White matter (WM) is frequently affected by stroke. Aging WM recovers less following stroke compared to younger WM. Free radicals accumulate with aging resulting in increased oxidative stress. Mitochondria/endoplasmic reticulum (ER) interactions are crucial for protection from oxidative stress. We hypothesized that aging WM is more susceptible to oxidative stress damage mediated by mitochondrial/ER dysfunction, leading to decreased ATP synthesis and impaired Ca2+ homeostasis.

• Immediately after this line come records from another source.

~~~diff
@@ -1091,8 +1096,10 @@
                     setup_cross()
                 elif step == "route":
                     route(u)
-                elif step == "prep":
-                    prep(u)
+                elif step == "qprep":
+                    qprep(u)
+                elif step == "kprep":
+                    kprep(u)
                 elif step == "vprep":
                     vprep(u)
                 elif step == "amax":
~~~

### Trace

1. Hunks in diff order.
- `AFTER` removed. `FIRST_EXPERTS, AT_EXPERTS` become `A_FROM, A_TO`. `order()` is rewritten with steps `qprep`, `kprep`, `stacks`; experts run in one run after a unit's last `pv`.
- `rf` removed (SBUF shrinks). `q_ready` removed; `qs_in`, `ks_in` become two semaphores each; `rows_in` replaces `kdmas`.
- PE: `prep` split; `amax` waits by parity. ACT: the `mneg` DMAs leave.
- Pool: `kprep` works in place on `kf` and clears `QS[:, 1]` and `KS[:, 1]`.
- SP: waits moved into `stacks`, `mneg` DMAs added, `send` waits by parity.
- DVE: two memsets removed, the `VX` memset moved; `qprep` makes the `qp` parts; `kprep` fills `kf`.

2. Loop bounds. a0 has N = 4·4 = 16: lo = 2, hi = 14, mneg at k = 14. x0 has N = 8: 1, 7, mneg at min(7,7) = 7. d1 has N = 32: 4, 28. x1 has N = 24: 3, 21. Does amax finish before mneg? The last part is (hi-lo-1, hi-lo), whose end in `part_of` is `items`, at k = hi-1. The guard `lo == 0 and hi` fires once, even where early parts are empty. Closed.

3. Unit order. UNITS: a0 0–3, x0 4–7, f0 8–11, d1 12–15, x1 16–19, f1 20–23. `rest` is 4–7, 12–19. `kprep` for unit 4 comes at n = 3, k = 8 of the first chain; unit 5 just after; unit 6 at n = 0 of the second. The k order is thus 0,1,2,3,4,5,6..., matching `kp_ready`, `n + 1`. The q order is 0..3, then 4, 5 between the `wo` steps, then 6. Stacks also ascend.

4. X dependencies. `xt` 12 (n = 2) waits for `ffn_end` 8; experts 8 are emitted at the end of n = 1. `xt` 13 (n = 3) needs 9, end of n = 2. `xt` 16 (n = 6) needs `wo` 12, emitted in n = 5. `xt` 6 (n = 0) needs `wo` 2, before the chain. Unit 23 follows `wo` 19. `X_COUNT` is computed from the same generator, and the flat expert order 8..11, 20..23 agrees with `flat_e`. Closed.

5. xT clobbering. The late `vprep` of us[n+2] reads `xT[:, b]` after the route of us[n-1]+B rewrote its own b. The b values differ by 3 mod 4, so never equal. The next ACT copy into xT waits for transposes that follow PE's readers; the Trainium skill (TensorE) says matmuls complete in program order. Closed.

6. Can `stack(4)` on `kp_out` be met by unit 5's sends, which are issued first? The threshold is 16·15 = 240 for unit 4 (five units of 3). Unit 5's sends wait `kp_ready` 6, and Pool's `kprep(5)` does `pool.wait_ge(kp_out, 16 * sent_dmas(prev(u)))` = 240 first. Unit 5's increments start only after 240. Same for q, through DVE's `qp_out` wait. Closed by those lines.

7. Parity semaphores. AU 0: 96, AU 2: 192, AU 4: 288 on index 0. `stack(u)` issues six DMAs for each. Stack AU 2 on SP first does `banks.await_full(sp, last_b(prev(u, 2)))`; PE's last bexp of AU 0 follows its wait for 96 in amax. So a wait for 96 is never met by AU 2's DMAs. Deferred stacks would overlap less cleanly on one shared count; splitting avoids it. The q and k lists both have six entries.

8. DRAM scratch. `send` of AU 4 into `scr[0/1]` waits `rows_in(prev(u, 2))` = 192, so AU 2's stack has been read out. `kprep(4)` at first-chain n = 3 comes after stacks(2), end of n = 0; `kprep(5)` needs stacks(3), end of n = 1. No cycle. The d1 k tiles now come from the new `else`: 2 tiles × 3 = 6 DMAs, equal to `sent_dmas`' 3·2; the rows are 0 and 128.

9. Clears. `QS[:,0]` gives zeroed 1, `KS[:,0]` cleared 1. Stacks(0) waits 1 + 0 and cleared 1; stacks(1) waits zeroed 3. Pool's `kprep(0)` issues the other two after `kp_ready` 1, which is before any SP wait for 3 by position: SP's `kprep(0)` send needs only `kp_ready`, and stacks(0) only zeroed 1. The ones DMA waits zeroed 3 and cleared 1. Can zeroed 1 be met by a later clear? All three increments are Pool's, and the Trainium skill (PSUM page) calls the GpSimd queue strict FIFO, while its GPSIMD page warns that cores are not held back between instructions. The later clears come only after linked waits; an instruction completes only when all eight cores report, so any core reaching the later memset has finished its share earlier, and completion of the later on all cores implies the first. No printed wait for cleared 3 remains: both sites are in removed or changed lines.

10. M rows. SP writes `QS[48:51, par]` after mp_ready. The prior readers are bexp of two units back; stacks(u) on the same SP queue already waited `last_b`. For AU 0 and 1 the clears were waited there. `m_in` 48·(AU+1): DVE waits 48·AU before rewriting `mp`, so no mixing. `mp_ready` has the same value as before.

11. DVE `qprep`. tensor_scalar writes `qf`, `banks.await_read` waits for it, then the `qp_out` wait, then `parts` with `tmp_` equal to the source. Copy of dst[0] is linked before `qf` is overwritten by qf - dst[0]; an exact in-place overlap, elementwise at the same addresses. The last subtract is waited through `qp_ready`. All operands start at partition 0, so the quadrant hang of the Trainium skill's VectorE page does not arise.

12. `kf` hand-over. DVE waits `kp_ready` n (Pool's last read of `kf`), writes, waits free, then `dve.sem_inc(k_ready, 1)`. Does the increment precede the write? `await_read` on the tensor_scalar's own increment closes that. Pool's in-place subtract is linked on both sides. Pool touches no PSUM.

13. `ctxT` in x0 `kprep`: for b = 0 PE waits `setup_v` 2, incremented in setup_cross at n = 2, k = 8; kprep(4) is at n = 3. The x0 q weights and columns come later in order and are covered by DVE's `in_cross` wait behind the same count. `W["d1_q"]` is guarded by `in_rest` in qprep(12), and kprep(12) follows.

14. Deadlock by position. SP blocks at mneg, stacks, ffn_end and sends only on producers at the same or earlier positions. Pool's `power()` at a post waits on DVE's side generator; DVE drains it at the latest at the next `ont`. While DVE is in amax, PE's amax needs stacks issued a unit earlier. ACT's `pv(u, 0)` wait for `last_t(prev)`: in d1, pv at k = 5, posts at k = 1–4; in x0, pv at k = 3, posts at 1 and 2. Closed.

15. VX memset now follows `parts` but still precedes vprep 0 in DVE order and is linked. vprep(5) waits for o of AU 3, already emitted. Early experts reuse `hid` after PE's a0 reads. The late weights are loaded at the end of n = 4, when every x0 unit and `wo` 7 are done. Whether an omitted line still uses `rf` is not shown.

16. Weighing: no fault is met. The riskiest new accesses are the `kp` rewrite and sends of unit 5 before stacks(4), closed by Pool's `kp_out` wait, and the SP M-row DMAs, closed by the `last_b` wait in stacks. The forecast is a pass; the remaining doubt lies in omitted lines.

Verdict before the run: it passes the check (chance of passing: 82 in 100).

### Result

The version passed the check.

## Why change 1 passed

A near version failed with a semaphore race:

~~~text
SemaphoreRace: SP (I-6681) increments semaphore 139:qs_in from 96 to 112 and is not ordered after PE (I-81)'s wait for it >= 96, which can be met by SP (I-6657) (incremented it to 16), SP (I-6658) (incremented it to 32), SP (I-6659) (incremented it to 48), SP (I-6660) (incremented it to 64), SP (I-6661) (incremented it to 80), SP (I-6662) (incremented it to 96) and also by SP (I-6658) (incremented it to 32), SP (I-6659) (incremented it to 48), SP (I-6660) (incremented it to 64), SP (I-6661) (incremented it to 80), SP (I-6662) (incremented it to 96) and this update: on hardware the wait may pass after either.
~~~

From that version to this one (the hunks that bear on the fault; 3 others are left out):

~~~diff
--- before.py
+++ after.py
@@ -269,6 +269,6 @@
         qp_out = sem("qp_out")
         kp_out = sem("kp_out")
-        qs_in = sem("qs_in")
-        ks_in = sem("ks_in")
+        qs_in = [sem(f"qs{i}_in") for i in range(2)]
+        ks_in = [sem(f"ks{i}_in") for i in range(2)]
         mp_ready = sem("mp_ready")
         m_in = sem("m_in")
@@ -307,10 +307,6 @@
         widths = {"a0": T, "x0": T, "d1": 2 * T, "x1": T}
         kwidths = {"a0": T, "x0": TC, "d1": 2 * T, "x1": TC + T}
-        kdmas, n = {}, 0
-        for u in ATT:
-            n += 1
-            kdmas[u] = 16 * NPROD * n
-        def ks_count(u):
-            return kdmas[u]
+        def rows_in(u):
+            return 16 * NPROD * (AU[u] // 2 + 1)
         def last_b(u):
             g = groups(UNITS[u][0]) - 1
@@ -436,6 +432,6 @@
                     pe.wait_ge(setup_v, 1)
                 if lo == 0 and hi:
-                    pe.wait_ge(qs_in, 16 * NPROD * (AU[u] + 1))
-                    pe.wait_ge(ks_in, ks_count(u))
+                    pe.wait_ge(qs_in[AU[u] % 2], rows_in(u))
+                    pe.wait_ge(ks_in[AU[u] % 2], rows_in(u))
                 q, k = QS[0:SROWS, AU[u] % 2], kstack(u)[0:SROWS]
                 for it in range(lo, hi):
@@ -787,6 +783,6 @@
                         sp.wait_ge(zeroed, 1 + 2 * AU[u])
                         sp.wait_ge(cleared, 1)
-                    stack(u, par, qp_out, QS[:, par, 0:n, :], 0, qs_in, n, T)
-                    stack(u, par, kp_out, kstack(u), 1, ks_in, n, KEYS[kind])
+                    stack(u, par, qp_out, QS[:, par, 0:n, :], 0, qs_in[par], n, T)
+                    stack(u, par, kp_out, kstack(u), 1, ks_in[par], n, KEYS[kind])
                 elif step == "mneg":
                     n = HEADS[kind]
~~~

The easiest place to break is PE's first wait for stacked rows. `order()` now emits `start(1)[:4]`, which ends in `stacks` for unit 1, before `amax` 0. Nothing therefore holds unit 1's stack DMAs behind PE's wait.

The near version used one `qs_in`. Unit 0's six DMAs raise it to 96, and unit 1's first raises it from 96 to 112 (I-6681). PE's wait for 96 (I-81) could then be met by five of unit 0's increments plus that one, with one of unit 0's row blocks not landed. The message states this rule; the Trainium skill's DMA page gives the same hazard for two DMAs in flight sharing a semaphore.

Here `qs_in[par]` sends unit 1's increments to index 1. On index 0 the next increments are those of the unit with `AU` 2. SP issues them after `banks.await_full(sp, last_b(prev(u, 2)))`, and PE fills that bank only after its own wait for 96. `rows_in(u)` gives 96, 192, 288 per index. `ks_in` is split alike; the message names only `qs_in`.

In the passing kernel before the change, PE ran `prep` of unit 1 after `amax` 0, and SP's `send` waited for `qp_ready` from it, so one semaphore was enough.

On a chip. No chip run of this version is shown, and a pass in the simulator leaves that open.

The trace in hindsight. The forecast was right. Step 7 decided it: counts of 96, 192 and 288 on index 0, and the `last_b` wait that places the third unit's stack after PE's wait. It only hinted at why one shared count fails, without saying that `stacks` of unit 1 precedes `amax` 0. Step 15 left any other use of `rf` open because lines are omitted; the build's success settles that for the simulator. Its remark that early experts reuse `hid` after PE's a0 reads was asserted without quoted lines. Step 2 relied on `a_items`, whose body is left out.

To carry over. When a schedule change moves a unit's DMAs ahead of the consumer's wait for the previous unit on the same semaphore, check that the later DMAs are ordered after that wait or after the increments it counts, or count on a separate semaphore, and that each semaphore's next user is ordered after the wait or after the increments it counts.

Mouse optic nerves (MON) obtained from C57BL/6J and Thy-1 CFP(+) mice at 1 (young) or 12 months (aging) of age were used. Axon function was quantified by recording evoked compound action potentials. Mitochondrial/ER structure and interactions were determined by 3D-electron microscopy, Western blotting, ATP assays, and CFP (+) fluorescent mitochondrial imaging. Oxidative stress was assessed by NOS and glutathione assays and by Western blotting for oxidative stress markers, 3-NT and 4-HNE. Oxygen-glucose deprivation (OGD) for 60 min resulted in decreased axon function recovery of aging WM. Aging WM showed elevated NOS activity and increased levels of by-products of lipid peroxidation (4-HNE) and protein nitration (3-NT), indicating aggravated oxidative stress. Structurally, aging axons were larger, with thicker myelin, and were characterized by longer and thicker mitochondria due to altered levels of mitochondrial shaping proteins. This was further confirmed by 3D-EM and CFP (+) imaging and may underlie the decreased ATP levels detected in aging WM. Moreover, mitochondrial-ER interactions were compromised due to decreased association between the organelles and due to decrease in levels of mitochondrial trafficking protein miro-2, which suggests defective Ca2+ homeostasis in aging axons. Calnexin, an ER stress response chaperone protein, was decreased under baseline conditions in aging axons, but did not show upregulation following OGD when compared to young axons, suggesting a defect in unfolded protein responses.
We conclude that aging WM is increasingly vulnerable to stroke because of inherent structural changes in axons and mitochondria/ER interactions, leading to depletion of ATP and defective Ca2+ dynamics, resulting in increased oxidative stress.